Keeping the waterway open—or reopening it during a war—has been a central mission for the U.S. Navy in the Middle East for decades. Even under the most optimistic scenarios, it could take weeks or months to shrink the threat of Iranian attacks sufficiently for routine ship traffic to resume, former U.S. military commanders said.

The task will become much tougher if Iran mines the strait, because the Navy has sharply cut its minesweeping capabilities and would likely require help from the U.K. or other allies.

“As long as people know that we are making progress to reopen the strait, that’s going to assuage a lot of concern,” and the U.S. military “is working very hard at that,” said retired Marine Gen. Frank McKenzie, a former top U.S. commander in the Middle East.
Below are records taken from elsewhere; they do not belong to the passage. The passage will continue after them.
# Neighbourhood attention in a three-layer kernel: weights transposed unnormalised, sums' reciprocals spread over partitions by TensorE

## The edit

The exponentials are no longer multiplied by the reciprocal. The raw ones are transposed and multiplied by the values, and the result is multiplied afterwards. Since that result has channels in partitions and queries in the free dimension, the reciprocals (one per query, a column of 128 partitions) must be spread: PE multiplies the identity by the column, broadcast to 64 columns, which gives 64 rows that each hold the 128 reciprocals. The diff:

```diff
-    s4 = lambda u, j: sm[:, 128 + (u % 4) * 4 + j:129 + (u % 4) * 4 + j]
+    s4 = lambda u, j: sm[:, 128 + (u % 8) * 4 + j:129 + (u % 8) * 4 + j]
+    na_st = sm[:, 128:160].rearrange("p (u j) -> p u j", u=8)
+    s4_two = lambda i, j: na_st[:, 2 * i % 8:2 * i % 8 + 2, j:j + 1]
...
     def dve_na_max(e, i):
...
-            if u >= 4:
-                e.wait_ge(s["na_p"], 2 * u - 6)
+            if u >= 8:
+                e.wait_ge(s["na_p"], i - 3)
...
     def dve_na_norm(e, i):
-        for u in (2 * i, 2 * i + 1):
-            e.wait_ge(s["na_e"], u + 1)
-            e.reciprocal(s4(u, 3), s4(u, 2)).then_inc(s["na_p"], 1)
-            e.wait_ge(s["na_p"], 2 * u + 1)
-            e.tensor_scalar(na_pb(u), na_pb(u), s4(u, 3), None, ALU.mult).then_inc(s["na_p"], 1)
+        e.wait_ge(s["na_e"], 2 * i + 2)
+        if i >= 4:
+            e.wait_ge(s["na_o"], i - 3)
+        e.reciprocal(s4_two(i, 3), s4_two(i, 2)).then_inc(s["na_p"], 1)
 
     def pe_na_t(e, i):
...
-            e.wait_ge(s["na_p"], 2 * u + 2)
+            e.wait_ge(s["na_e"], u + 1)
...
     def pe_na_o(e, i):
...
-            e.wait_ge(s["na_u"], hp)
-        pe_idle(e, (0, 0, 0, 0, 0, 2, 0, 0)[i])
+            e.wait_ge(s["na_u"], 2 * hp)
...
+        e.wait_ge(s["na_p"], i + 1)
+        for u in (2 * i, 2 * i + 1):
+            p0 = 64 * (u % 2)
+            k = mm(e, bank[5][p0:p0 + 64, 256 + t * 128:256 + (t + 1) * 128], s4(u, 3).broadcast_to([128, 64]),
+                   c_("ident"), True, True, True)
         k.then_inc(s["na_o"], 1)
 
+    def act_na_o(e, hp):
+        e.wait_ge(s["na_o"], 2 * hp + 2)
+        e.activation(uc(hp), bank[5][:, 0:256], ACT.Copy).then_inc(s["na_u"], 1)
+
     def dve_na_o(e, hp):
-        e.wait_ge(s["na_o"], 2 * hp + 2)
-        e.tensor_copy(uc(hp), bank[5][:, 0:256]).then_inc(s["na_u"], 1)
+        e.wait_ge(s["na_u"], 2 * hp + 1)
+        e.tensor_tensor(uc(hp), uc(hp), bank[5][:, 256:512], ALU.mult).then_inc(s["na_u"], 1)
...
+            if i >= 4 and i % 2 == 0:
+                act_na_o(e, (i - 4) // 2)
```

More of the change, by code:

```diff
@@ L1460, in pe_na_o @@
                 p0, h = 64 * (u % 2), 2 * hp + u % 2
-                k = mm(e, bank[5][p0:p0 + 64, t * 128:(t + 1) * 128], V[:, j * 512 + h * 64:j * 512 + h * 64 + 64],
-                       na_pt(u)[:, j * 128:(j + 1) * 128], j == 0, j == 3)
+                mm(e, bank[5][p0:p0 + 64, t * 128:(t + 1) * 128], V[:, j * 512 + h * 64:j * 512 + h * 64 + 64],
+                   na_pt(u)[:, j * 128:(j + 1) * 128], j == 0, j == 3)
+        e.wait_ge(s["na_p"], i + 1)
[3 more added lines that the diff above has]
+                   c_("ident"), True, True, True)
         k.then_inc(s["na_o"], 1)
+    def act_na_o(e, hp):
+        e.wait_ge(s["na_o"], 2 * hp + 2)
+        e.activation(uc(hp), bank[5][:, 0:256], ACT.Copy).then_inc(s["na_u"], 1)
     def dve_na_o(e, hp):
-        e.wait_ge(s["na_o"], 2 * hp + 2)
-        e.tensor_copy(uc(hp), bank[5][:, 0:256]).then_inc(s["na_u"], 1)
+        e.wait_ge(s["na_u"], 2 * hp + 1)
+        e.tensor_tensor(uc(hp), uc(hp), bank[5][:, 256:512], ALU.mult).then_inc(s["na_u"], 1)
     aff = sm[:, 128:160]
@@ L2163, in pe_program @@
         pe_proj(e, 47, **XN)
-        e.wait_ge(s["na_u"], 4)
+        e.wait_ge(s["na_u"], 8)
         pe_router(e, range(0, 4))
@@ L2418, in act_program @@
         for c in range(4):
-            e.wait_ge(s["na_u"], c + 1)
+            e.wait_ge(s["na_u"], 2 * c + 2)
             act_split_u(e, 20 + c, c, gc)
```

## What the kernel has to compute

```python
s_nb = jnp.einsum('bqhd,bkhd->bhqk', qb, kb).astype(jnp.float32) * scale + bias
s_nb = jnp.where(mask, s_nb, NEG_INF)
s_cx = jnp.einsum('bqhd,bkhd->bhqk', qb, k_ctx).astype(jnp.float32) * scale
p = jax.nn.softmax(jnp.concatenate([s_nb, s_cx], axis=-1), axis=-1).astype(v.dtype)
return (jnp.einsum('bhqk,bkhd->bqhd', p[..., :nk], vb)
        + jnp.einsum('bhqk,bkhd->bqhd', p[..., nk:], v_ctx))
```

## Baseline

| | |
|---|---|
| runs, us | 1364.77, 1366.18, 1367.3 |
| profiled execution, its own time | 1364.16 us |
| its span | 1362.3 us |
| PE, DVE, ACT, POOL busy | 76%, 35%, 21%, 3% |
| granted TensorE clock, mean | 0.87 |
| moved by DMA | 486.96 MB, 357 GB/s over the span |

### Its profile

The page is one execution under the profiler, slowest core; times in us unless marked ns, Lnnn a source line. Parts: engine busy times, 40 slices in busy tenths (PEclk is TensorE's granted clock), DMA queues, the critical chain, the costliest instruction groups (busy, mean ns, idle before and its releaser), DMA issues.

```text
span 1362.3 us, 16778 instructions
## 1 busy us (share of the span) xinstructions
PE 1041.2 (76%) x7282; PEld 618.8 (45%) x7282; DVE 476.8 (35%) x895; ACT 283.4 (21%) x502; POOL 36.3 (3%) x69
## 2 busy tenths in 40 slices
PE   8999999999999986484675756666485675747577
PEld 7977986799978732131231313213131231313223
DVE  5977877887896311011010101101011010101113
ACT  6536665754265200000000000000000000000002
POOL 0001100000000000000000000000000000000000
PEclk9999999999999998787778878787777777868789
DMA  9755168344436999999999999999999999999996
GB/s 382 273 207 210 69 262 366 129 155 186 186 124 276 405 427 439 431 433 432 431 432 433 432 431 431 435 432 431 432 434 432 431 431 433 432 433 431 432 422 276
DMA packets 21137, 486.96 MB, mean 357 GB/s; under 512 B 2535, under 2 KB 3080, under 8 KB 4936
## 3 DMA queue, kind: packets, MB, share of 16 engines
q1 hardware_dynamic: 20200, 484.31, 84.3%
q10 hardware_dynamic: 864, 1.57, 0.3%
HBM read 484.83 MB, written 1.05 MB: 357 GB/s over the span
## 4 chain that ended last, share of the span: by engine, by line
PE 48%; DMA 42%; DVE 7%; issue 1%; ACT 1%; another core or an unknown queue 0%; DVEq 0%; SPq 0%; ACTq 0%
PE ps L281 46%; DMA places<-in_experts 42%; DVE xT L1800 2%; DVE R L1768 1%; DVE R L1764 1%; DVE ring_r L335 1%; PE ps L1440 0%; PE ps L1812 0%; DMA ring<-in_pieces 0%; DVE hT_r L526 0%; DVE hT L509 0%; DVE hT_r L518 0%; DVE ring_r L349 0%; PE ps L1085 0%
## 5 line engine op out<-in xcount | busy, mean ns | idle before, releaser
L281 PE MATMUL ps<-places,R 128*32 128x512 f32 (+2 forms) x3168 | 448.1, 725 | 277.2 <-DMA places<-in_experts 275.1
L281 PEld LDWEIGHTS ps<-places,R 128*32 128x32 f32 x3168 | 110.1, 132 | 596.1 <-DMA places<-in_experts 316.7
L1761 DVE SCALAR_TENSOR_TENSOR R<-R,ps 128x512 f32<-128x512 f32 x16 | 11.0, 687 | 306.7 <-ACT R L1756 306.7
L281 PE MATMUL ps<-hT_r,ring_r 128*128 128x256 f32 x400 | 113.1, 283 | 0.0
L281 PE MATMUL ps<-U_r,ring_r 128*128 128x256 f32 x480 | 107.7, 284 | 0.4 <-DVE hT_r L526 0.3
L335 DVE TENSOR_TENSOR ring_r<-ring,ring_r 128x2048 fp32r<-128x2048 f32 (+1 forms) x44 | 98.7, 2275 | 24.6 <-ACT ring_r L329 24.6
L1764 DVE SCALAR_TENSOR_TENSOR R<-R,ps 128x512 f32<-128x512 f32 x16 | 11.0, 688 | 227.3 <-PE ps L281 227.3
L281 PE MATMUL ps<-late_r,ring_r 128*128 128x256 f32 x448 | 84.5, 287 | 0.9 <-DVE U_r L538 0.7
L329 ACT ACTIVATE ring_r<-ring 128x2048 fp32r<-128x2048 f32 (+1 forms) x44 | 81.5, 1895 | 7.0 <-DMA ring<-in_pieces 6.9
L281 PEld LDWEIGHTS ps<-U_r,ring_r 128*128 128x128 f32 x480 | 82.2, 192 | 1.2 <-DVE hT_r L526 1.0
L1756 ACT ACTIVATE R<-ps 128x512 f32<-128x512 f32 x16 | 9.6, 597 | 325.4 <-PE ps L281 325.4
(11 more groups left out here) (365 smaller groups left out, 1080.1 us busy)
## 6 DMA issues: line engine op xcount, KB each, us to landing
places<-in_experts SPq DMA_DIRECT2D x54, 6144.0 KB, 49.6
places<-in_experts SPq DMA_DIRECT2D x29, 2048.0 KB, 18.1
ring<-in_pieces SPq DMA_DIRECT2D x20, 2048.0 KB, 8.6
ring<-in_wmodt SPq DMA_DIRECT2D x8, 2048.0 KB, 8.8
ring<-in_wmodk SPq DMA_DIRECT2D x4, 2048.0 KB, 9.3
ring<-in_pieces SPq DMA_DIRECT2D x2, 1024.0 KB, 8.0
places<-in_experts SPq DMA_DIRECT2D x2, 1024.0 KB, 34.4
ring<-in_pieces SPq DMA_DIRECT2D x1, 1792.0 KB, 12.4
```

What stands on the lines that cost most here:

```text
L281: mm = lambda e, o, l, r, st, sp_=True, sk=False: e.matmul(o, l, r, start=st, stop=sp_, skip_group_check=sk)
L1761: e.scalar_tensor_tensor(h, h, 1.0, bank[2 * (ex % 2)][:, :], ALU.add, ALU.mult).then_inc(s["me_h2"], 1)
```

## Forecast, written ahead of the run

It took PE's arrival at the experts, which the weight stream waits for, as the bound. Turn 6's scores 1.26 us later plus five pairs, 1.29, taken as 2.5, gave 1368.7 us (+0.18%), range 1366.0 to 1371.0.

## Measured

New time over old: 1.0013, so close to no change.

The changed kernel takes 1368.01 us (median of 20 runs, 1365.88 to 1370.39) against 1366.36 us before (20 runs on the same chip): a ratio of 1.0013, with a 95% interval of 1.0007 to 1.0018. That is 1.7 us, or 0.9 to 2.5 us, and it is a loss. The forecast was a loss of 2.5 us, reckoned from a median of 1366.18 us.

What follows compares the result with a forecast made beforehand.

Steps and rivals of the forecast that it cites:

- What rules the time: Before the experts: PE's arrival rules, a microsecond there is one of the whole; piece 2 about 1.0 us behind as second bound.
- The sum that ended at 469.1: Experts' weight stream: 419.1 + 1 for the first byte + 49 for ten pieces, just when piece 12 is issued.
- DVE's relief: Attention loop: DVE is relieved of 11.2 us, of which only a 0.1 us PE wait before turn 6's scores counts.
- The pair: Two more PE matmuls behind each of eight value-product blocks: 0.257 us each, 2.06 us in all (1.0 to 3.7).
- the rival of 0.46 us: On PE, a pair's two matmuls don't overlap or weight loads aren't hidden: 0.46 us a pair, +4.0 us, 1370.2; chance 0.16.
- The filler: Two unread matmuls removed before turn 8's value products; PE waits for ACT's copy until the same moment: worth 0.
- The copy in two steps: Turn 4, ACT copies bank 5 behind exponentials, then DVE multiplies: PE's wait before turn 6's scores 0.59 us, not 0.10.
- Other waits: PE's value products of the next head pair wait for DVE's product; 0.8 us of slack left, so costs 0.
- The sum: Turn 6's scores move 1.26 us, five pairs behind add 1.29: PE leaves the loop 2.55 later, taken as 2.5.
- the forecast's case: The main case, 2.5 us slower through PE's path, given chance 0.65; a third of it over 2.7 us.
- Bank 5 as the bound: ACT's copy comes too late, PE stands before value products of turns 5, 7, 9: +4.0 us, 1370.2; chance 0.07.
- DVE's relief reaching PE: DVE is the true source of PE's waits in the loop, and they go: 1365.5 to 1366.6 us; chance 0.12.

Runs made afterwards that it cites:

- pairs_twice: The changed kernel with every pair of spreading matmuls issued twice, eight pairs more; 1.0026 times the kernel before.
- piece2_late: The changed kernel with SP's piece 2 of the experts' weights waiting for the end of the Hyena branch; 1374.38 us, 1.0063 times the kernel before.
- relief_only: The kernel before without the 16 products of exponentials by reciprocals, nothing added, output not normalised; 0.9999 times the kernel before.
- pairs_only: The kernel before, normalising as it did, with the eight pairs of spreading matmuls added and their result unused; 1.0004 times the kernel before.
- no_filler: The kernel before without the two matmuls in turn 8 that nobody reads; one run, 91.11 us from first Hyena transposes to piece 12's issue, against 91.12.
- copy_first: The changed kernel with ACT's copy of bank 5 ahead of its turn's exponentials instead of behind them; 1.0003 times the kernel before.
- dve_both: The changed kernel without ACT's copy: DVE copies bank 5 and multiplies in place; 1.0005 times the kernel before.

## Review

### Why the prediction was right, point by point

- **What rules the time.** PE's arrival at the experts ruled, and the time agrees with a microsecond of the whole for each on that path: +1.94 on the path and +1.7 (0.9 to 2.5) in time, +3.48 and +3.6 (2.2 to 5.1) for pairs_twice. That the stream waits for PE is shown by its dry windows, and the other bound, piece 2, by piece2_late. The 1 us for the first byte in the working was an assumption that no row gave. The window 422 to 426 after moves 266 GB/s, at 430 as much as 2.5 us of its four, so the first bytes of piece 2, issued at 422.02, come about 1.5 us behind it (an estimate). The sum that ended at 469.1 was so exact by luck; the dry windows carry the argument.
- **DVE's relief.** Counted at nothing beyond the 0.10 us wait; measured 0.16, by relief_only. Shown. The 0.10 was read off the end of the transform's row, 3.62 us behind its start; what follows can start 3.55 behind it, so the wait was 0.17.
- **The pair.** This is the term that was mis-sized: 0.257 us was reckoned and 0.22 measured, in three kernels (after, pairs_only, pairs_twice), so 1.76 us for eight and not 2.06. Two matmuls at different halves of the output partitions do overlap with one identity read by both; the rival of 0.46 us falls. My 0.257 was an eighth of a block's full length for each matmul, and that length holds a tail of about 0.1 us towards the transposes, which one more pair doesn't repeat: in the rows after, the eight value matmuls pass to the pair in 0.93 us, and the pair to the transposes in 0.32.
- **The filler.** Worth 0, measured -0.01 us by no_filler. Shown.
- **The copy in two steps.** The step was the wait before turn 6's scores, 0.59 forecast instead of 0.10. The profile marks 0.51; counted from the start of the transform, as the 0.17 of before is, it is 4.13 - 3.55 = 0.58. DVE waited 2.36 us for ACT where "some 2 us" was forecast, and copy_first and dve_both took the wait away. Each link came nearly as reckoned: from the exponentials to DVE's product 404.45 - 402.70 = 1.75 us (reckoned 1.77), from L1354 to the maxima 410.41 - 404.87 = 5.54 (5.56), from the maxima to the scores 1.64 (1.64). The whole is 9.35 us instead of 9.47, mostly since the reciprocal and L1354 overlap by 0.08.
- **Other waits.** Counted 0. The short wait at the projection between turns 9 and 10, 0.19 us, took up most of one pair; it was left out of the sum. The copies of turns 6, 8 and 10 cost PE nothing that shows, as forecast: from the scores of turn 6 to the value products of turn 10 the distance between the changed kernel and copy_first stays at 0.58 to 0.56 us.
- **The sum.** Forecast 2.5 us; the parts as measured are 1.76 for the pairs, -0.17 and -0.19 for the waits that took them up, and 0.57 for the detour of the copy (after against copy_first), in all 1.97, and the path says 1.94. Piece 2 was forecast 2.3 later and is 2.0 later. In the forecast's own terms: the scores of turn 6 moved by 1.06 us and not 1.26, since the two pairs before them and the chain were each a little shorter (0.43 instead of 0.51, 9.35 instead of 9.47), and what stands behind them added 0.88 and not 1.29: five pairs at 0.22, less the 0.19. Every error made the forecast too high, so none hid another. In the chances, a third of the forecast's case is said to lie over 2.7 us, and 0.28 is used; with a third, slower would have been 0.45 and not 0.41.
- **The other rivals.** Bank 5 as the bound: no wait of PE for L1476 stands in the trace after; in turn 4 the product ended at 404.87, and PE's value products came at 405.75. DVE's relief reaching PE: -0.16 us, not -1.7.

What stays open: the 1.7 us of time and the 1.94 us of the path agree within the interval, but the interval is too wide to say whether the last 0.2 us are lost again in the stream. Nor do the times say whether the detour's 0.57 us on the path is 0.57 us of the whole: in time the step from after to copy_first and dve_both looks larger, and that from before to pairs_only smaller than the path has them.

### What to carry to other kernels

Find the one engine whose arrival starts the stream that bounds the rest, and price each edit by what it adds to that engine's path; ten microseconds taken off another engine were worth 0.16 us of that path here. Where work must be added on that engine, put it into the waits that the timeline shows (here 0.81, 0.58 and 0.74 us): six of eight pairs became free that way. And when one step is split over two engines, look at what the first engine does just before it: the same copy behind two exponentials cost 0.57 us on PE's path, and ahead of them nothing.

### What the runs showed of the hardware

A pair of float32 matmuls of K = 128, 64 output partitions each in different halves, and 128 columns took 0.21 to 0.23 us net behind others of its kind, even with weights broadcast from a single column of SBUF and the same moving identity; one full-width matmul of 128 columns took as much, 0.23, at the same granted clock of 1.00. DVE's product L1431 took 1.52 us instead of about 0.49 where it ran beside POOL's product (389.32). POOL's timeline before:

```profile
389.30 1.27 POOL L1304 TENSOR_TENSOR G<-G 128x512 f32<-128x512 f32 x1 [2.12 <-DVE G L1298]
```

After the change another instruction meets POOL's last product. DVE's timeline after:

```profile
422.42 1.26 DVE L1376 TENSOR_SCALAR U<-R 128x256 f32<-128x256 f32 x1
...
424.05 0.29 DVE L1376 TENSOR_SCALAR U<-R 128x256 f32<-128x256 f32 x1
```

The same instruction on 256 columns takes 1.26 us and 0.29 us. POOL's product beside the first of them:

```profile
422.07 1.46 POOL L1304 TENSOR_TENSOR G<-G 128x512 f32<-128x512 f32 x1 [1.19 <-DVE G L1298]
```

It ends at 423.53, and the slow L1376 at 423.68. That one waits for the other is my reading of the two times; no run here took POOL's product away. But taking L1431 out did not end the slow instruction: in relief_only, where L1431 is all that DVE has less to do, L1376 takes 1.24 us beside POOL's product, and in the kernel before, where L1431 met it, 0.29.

Holmes at the War College noted that most Navy destroyers in the region are needed to help protect U.S. aircraft carriers there, because successfully hitting one of those “would be like striking gold for Iran.” He said that leaves “just a handful of ships” for convoy duty.

European allies might join the U.S. in defending the Strait, but their navies are already threadbare. Britain’s once-dominant Royal Navy has shrunk to its smallest size in centuries. British officials are currently looking into the practicalities of deploying to escort cargoes through the Strait, but officials familiar with the matter say no final decision has been made.